◆ **Exercise objective**:
How many of the lines in the data contain "factors"? Give only the number.

##### Data for analysis

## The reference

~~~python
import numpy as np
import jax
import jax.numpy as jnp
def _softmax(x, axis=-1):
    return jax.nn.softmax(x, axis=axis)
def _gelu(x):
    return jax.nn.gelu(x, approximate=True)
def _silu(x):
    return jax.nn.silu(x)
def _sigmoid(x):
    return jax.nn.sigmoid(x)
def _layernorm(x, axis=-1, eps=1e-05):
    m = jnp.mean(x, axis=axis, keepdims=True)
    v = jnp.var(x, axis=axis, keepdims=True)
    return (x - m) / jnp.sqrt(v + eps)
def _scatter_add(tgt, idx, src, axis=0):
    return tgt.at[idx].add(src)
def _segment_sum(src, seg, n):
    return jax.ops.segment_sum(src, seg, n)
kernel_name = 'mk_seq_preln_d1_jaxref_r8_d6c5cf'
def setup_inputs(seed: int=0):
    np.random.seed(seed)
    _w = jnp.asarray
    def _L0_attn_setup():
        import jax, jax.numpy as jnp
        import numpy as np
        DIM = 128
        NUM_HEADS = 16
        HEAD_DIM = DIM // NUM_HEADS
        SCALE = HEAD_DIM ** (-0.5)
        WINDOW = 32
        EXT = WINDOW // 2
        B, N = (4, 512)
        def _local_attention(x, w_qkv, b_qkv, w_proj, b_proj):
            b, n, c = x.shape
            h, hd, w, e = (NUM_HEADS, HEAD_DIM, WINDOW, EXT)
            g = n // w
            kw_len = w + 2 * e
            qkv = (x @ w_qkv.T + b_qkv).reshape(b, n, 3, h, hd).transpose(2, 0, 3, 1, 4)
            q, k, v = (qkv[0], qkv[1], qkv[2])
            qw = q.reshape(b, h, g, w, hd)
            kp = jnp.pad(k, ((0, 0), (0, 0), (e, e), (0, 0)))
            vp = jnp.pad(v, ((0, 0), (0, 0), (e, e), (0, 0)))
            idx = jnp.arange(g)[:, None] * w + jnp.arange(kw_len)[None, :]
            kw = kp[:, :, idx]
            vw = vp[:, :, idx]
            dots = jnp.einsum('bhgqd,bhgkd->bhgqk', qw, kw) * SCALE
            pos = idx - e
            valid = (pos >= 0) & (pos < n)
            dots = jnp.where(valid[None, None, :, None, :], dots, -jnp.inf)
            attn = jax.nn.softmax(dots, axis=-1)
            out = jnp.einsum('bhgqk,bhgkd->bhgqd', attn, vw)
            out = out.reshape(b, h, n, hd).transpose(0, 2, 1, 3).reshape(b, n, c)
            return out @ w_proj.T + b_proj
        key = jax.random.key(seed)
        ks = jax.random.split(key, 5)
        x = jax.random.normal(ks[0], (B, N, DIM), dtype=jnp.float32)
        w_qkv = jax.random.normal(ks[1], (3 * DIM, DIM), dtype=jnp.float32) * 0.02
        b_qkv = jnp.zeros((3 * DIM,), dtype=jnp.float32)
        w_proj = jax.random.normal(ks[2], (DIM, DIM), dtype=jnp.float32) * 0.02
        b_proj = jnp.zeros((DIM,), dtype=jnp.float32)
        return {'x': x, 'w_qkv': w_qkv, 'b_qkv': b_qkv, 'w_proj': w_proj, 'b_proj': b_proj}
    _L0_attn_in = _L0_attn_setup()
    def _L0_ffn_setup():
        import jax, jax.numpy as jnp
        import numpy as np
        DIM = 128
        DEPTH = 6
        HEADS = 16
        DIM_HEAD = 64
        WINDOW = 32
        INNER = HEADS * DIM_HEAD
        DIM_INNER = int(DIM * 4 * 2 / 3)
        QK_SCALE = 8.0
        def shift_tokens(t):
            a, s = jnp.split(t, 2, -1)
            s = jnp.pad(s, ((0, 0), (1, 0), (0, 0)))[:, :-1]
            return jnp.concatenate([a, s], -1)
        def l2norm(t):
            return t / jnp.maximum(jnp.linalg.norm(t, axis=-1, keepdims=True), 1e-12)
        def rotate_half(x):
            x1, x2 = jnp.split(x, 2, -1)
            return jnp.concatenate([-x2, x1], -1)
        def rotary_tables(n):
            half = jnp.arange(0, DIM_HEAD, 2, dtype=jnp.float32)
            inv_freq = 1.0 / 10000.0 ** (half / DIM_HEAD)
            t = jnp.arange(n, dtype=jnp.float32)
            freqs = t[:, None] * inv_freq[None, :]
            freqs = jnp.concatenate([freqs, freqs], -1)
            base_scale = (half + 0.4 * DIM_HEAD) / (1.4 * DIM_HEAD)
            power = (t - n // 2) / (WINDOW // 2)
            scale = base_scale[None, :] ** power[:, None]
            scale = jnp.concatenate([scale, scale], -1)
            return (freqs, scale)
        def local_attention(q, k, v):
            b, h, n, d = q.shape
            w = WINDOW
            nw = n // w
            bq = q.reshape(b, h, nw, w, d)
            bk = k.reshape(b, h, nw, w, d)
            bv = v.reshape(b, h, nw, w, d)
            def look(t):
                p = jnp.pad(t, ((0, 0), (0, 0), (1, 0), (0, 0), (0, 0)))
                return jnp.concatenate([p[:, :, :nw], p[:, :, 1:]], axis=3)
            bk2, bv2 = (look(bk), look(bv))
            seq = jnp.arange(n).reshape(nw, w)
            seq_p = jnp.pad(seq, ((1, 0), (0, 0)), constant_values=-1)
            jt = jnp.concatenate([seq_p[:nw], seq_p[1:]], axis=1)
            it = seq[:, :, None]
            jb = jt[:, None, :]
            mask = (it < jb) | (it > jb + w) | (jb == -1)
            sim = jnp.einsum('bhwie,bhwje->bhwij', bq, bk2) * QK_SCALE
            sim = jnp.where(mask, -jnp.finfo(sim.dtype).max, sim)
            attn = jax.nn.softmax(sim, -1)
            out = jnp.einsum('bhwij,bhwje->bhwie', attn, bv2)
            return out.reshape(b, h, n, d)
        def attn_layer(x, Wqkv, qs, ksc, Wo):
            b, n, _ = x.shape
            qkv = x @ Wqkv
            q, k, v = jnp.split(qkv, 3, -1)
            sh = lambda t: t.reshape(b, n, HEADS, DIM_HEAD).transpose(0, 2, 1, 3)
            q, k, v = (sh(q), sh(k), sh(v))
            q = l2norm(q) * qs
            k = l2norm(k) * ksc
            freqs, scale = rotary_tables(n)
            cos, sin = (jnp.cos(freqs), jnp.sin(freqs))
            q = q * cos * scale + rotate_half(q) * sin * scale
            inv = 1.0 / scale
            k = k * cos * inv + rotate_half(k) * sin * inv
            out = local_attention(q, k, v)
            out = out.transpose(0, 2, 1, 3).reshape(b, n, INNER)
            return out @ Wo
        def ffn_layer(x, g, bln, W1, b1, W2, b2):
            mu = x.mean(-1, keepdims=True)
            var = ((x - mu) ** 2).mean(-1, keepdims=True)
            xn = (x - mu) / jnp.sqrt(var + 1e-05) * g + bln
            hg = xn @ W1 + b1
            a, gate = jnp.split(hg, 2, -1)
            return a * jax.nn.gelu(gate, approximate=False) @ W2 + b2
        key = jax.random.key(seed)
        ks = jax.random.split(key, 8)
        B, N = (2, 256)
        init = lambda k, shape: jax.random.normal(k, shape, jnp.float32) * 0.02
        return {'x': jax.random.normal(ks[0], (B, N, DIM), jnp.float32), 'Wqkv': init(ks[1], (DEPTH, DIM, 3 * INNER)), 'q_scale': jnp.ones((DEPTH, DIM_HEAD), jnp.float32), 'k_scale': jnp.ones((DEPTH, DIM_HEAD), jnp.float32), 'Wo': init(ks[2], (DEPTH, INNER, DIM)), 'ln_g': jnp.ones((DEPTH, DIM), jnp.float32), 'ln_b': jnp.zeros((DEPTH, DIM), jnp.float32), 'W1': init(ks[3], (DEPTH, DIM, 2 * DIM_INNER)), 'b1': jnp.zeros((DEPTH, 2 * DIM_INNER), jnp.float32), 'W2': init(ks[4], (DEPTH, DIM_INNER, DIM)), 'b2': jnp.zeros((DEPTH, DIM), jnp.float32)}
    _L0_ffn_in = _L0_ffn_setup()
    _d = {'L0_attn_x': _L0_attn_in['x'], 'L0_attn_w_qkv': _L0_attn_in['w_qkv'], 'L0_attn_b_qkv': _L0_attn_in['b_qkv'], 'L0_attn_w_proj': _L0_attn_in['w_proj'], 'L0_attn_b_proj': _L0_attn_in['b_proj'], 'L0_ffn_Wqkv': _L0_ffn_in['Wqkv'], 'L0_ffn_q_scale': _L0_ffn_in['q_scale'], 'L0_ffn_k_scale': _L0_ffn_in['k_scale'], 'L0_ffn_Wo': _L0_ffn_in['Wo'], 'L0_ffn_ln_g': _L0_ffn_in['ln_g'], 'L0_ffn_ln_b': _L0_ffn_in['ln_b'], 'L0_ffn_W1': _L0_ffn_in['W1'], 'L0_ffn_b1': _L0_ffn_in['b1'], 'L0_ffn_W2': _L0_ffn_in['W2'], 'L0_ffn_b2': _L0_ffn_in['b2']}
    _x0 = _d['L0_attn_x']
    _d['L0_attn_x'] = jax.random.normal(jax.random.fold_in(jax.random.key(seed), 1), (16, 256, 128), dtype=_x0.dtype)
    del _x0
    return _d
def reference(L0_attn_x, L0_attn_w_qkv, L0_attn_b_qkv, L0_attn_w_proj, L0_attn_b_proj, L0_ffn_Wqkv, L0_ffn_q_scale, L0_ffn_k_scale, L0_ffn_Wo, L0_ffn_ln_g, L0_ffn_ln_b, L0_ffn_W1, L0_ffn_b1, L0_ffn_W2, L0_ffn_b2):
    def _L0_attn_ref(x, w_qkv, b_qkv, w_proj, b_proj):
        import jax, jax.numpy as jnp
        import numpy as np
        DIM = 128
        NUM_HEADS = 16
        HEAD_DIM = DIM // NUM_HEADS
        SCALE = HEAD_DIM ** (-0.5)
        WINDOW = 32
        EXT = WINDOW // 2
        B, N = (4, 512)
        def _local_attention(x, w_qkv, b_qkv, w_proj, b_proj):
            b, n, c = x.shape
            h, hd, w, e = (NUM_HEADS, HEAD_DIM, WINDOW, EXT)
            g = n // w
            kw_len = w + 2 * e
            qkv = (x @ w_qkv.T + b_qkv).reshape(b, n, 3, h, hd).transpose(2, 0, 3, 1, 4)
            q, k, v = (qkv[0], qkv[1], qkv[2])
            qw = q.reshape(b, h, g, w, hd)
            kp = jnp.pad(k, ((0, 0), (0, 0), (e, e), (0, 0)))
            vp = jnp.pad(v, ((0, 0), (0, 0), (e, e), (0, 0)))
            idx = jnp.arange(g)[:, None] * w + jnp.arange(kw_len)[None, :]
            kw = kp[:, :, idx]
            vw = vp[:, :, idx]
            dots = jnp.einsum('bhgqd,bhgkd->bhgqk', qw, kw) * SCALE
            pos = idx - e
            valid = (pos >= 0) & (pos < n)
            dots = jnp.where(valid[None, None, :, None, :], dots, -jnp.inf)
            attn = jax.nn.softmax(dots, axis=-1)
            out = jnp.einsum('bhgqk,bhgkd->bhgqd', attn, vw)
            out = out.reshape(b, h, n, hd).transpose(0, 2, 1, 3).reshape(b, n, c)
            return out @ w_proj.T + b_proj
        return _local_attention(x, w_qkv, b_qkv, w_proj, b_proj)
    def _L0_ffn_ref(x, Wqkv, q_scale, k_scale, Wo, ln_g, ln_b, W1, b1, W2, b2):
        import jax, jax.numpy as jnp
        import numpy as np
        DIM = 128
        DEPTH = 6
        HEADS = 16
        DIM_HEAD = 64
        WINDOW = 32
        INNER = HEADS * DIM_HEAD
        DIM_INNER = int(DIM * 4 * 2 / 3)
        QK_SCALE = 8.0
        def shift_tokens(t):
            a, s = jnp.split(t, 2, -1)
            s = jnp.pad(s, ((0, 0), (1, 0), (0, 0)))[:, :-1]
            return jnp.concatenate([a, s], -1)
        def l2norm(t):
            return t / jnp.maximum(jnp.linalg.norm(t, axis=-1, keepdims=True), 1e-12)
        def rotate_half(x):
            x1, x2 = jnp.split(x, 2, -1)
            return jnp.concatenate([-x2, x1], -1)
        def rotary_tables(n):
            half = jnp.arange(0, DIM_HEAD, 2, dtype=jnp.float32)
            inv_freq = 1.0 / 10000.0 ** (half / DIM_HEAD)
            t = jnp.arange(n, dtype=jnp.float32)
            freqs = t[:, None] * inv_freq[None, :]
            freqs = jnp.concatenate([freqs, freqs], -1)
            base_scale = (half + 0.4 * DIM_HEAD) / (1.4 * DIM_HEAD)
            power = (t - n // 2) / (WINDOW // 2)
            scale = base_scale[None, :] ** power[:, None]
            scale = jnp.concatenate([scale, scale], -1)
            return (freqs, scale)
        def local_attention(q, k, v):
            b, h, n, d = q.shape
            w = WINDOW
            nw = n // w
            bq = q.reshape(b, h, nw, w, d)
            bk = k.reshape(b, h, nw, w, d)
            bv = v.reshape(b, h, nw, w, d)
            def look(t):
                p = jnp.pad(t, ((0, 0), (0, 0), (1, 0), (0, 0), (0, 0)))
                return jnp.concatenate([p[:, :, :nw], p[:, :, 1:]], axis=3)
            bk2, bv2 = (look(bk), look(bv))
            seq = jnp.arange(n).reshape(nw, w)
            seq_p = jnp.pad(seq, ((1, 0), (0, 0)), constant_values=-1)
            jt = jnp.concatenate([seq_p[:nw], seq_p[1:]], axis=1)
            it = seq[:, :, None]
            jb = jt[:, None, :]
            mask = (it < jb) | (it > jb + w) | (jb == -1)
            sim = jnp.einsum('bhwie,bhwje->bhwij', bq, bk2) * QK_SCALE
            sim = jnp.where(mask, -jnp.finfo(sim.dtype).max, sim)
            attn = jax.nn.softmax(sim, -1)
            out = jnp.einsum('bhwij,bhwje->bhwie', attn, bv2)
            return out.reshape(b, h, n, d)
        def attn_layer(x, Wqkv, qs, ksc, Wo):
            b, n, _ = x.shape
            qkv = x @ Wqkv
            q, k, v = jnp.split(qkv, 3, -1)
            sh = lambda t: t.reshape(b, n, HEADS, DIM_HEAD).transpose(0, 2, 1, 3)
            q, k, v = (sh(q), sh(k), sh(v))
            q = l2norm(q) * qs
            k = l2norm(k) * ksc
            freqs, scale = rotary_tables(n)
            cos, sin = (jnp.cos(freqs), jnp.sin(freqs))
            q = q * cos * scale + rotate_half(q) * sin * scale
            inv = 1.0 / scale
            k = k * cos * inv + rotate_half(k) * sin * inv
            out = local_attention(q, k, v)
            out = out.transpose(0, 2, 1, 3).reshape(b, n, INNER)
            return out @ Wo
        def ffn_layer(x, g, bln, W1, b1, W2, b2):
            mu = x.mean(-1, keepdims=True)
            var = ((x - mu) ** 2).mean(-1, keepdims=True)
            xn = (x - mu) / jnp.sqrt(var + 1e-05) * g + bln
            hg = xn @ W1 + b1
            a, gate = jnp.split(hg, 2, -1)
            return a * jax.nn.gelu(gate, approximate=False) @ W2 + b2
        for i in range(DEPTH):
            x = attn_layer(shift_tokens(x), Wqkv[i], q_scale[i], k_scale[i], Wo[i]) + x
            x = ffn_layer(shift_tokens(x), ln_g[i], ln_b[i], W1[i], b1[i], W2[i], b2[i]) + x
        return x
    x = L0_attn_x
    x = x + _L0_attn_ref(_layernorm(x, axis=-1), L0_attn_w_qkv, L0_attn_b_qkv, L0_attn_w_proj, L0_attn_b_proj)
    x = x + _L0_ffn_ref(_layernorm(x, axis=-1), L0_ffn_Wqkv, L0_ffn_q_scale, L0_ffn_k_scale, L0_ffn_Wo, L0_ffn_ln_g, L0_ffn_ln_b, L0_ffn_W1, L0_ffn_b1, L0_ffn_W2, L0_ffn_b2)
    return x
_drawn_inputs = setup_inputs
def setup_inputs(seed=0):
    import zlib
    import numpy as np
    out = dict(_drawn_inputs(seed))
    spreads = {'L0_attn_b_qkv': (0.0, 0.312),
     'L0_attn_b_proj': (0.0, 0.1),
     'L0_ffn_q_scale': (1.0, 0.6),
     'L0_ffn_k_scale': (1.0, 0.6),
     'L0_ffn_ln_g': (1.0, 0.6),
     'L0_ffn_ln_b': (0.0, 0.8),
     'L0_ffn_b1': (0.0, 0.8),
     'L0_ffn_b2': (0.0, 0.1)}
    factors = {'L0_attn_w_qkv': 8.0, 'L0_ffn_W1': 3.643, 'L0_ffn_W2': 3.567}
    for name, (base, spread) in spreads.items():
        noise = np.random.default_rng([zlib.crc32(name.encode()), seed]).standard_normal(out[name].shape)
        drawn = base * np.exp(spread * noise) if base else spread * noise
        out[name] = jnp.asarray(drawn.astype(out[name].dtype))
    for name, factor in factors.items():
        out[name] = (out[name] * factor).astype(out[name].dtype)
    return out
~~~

##########

◆ **Answer box**:
2